*Material provided:*
============================================================

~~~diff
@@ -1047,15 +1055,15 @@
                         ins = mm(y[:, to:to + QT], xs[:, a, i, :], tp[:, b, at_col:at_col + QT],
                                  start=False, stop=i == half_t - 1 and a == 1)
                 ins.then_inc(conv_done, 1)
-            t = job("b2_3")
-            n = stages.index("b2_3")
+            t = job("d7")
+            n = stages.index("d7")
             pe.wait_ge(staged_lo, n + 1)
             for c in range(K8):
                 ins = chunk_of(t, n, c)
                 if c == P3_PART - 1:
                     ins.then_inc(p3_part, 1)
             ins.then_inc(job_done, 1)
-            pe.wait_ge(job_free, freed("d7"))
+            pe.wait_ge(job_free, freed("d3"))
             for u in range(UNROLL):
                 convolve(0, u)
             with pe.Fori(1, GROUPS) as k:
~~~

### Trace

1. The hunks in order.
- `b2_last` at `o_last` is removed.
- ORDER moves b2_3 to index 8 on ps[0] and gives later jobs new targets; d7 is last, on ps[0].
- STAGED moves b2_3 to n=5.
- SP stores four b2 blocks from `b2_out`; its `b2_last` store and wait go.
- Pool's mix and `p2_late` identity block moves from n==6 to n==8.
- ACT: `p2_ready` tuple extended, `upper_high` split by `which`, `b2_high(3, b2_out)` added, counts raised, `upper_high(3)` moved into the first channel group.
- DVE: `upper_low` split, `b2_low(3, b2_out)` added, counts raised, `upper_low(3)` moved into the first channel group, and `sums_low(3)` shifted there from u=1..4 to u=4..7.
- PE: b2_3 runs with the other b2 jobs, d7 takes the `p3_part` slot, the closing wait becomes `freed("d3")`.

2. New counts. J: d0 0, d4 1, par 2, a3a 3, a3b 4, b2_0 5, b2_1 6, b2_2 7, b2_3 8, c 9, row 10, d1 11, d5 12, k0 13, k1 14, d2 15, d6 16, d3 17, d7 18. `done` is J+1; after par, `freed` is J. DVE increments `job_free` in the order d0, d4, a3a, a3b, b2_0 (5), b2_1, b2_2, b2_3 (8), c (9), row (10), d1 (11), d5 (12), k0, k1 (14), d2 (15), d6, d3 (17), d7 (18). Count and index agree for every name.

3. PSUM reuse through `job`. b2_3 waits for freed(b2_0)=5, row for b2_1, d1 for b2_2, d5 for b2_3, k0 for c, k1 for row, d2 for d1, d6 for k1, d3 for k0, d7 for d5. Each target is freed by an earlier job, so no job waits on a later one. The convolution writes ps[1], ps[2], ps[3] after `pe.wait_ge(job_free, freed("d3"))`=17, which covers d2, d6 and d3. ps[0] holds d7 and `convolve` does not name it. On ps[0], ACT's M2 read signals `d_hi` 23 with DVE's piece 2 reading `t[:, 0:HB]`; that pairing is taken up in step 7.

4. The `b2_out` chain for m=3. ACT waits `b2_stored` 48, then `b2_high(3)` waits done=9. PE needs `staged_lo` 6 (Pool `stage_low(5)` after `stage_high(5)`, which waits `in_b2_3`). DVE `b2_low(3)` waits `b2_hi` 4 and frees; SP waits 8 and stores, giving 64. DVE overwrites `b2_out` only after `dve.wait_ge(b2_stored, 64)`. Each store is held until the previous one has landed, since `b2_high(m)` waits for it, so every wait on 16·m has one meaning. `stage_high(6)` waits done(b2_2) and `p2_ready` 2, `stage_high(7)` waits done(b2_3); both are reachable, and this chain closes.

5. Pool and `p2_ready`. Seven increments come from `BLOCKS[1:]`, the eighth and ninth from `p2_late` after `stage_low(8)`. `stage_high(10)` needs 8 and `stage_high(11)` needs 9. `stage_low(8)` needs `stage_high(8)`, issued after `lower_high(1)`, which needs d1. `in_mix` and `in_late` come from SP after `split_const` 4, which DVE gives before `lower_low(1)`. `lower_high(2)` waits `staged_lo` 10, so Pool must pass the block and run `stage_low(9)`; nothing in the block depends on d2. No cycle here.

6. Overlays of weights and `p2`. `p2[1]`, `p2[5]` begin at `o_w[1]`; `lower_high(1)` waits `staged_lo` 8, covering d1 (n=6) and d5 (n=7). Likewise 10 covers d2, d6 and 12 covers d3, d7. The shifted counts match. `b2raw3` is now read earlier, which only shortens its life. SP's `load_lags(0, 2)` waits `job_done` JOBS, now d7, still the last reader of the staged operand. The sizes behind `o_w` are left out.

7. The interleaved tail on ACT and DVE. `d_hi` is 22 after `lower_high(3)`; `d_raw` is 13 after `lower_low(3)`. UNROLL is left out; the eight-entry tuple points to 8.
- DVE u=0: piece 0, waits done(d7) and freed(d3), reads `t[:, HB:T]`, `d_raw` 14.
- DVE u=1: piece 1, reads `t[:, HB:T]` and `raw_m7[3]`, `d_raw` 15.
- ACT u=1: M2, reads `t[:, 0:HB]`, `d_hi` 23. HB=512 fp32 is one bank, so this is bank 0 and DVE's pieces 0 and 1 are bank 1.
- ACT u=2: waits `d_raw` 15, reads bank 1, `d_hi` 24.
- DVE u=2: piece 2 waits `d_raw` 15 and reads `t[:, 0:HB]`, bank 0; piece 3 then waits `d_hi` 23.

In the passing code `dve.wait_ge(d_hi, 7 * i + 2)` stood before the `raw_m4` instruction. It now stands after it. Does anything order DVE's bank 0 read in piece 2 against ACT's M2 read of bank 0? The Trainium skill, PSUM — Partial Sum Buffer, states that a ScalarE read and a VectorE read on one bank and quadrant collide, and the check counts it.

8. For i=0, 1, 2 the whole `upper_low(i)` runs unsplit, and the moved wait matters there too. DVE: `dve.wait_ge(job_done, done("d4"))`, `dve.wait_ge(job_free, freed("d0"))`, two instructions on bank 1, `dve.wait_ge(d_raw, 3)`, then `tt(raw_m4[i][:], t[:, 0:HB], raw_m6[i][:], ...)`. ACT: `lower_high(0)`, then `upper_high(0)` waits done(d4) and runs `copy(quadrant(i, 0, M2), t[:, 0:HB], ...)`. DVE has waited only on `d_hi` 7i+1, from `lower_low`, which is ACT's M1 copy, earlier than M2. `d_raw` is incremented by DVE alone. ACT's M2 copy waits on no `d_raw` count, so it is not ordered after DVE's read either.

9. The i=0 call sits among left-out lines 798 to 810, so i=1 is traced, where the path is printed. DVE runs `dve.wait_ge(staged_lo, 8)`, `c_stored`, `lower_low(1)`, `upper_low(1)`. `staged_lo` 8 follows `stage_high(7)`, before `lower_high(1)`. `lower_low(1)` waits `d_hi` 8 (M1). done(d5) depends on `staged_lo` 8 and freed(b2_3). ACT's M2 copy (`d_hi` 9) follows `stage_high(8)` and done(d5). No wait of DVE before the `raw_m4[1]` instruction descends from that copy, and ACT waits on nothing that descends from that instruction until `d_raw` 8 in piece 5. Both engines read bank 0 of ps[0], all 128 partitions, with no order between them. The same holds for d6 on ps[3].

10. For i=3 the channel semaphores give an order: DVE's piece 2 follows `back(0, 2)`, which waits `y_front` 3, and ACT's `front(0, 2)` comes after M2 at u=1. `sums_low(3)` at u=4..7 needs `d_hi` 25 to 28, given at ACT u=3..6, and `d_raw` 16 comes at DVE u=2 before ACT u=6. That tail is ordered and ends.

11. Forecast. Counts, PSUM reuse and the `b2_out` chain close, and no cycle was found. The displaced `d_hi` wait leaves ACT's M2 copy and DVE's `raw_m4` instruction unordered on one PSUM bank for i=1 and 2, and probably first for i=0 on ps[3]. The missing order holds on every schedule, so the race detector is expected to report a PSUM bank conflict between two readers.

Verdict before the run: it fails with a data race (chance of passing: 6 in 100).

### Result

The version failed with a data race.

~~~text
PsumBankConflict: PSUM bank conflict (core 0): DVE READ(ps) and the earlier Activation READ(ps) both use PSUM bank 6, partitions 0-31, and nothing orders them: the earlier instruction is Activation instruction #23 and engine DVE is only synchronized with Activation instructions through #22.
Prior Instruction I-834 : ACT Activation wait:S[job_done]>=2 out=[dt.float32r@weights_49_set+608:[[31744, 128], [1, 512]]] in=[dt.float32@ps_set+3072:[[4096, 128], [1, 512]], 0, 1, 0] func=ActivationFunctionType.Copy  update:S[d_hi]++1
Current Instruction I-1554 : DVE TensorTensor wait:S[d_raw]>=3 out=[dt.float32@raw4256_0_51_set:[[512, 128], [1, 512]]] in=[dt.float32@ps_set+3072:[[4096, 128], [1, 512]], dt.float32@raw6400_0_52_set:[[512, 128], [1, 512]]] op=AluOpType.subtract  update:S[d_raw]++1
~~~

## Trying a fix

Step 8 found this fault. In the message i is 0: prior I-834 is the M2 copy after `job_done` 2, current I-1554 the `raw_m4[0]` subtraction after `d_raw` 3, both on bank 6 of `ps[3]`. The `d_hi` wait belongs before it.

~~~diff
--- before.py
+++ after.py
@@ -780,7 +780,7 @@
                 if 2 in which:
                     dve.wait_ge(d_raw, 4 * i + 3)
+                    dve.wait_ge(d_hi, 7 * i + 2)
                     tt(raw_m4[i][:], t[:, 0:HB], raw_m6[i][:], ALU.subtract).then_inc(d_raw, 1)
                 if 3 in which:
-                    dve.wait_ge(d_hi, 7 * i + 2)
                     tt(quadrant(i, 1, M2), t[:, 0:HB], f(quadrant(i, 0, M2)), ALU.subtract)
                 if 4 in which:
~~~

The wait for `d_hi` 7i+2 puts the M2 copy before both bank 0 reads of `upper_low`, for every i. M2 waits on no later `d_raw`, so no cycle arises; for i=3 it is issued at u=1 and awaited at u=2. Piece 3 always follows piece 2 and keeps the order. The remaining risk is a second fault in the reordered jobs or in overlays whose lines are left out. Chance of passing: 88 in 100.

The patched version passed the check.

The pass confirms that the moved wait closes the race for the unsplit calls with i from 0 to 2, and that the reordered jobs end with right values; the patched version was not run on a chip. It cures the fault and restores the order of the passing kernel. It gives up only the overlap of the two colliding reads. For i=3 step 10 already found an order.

============================================================

*Exercise requirements:*
Copy out every line of the entries where the string "until" shows up.

*Result of this task:*
4. The `b2_out` chain for m=3. ACT waits `b2_stored` 48, then `b2_high(3)` waits done=9. PE needs `staged_lo` 6 (Pool `stage_low(5)` after `stage_high(5)`, which waits `in_b2_3`). DVE `b2_low(3)` waits `b2_hi` 4 and frees; SP waits 8 and stores, giving 64. DVE overwrites `b2_out` only after `dve.wait_ge(b2_stored, 64)`. Each store is held until the previous one has landed, since `b2_high(m)` waits for it, so every wait on 16·m has one meaning. `stage_high(6)` waits done(b2_2) and `p2_ready` 2, `stage_high(7)` waits done(b2_3); both are reachable, and this chain closes.
9. The i=0 call sits among left-out lines 798 to 810, so i=1 is traced, where the path is printed. DVE runs `dve.wait_ge(staged_lo, 8)`, `c_stored`, `lower_low(1)`, `upper_low(1)`. `staged_lo` 8 follows `stage_high(7)`, before `lower_high(1)`. `lower_low(1)` waits `d_hi` 8 (M1). done(d5) depends on `staged_lo` 8 and freed(b2_3). ACT's M2 copy (`d_hi` 9) follows `stage_high(8)` and done(d5). No wait of DVE before the `raw_m4[1]` instruction descends from that copy, and ACT waits on nothing that descends from that instruction until `d_raw` 8 in piece 5. Both engines read bank 0 of ps[0], all 128 partitions, with no order between them. The same holds for d6 on ps[3].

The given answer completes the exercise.